Extraction and evaluation of transcription factor gene-disease association

Genes are the basic blueprints used by the cells in our body. When a gene is modified, the cells in our body can be affected; in the worst case, this can cause a disease. A researcher can often be faced with several candidate genes to study in relation to a particular disease, and choosing the genes with the best potential for discovery is important for making the best use of research resources. Around the world, researchers are studying thousands of different genes to understand their roles in health and disease states. Their findings – in the form of abstracts and annotations – are captured in a variety of databases. However, this vast source of biomedical literature is an under-utilized resource.

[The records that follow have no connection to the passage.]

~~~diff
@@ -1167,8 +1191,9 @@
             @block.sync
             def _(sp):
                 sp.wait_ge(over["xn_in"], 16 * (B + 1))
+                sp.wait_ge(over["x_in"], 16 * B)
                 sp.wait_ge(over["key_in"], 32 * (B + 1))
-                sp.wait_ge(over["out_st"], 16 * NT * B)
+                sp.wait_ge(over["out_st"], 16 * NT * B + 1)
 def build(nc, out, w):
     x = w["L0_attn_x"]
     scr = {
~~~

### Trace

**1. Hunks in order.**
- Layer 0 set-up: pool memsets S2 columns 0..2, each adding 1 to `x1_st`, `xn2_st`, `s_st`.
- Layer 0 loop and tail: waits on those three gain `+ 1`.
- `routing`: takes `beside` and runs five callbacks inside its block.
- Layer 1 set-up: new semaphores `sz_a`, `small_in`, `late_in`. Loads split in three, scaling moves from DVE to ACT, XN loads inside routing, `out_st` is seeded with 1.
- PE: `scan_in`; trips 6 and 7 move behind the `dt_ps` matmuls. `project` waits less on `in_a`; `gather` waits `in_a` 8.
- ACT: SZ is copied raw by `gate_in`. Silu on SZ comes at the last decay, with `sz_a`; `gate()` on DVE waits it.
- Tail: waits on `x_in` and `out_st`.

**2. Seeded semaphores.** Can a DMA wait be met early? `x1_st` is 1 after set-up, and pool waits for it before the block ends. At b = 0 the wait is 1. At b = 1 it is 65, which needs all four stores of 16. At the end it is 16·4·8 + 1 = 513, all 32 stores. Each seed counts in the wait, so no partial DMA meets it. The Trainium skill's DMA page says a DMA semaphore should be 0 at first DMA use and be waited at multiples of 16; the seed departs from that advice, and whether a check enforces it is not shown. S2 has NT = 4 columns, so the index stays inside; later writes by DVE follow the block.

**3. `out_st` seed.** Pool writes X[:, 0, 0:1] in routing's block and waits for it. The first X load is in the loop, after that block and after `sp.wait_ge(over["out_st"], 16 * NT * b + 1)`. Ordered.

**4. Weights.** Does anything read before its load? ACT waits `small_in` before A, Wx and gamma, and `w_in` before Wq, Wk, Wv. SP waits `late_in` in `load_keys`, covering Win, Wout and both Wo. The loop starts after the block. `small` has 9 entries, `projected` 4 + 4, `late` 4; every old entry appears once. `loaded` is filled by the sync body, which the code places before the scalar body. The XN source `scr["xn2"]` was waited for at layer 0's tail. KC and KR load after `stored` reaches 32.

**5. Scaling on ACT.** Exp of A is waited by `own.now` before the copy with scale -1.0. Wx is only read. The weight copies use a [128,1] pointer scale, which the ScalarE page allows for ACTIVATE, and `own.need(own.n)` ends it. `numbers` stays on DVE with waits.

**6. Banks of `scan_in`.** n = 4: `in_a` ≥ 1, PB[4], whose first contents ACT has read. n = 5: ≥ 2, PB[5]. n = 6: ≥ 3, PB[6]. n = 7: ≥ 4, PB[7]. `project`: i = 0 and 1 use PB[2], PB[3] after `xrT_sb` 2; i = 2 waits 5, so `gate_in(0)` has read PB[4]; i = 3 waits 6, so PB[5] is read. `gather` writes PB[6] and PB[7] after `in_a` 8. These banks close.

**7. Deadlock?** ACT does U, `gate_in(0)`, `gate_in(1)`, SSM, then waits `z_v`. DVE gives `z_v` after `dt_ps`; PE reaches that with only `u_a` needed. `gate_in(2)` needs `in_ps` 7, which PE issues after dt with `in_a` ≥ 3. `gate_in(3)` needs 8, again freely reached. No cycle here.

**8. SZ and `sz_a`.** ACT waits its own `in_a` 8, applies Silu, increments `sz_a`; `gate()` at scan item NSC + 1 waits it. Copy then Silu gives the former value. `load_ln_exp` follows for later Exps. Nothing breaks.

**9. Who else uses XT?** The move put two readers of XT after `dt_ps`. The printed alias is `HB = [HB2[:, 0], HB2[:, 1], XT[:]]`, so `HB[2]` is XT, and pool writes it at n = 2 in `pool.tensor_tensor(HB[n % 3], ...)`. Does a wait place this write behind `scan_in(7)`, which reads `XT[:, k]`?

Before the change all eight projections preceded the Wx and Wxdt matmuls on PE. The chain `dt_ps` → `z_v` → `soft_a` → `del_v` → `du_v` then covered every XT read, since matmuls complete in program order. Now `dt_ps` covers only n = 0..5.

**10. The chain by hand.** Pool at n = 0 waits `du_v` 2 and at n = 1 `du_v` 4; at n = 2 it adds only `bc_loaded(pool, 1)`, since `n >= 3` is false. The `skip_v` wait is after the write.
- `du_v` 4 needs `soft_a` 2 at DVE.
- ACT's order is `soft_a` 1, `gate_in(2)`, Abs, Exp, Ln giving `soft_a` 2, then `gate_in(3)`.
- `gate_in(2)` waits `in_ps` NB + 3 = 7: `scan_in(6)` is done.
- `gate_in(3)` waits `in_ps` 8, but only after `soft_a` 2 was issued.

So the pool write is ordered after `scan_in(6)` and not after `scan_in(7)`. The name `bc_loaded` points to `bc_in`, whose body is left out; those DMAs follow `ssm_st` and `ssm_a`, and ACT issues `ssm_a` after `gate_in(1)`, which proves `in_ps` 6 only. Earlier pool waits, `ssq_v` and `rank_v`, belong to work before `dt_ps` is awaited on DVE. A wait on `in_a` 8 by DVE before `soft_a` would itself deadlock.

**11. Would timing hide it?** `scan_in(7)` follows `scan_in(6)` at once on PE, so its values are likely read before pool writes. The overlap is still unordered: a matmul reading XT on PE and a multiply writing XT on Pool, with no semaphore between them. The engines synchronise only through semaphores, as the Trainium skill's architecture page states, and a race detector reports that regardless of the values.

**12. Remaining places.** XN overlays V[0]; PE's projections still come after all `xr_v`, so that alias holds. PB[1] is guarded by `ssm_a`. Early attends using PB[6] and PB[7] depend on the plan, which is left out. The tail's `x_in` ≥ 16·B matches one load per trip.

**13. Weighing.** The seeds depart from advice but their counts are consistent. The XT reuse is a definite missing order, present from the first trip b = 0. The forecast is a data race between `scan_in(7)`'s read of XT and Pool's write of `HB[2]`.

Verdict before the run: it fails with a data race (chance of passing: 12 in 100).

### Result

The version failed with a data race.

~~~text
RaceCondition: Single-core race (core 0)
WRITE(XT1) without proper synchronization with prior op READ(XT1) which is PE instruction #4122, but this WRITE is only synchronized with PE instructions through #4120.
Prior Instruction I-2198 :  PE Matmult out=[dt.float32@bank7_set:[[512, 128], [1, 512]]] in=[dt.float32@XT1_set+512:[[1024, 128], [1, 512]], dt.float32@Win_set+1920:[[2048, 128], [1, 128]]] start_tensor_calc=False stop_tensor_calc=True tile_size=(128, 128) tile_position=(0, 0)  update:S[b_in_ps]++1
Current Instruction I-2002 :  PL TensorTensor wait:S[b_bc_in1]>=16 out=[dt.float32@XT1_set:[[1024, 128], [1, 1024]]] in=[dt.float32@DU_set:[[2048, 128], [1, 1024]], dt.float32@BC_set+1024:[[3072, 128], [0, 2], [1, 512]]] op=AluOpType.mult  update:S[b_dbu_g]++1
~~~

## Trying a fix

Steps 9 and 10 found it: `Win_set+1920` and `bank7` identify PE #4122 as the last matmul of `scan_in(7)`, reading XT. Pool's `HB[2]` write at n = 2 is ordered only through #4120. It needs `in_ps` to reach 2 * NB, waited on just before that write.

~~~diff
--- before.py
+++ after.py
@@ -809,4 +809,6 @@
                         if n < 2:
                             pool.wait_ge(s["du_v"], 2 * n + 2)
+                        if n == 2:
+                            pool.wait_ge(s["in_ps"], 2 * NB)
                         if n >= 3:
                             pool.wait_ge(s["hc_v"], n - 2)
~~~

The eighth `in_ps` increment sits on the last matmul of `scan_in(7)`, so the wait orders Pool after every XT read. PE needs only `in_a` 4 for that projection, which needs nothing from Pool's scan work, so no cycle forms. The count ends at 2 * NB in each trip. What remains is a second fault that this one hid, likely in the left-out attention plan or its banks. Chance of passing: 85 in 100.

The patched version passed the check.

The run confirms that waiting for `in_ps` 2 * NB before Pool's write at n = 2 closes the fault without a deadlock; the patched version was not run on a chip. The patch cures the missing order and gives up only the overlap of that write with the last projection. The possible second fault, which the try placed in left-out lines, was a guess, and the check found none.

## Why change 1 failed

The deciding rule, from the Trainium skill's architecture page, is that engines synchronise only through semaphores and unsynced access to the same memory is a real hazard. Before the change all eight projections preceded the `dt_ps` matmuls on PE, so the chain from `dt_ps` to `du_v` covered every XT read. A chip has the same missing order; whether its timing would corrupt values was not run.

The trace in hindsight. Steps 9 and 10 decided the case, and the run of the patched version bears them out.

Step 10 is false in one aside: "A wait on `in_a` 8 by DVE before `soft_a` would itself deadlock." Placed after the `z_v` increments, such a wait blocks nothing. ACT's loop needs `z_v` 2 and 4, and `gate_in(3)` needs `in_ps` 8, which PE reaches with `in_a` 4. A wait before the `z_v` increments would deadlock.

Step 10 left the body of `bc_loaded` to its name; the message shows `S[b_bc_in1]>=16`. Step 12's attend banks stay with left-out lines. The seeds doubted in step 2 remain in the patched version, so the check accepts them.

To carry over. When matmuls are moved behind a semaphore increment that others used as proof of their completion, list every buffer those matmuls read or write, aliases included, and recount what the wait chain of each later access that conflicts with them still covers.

Powerful computational biology methods are required to allow researchers to mine this information. Warren Cheung is developing an automated system that can examine the available biomedical literature and quantitatively determine which genes are most likely involved in a particular disease. Not only will the system identify previous relevant findings, its integration of data and annotations from many studies is expected to identify previously unknown associations between genes and diseases. Cheung’s research will initially focus on the involvement of transcription factor genes in brain diseases and cancer. However, the techniques developed and tested will be easily adaptable to all types of genes and diseases. Cheung’s award is jointly funded by MSFHR and the Down Syndrome Research Foundation. With the ability to automatically look at all the papers that have been published on genes and their functions, this system will make unbiased predictions and previously unknown linkages. This promises to be a powerful tool for understanding genes and disease.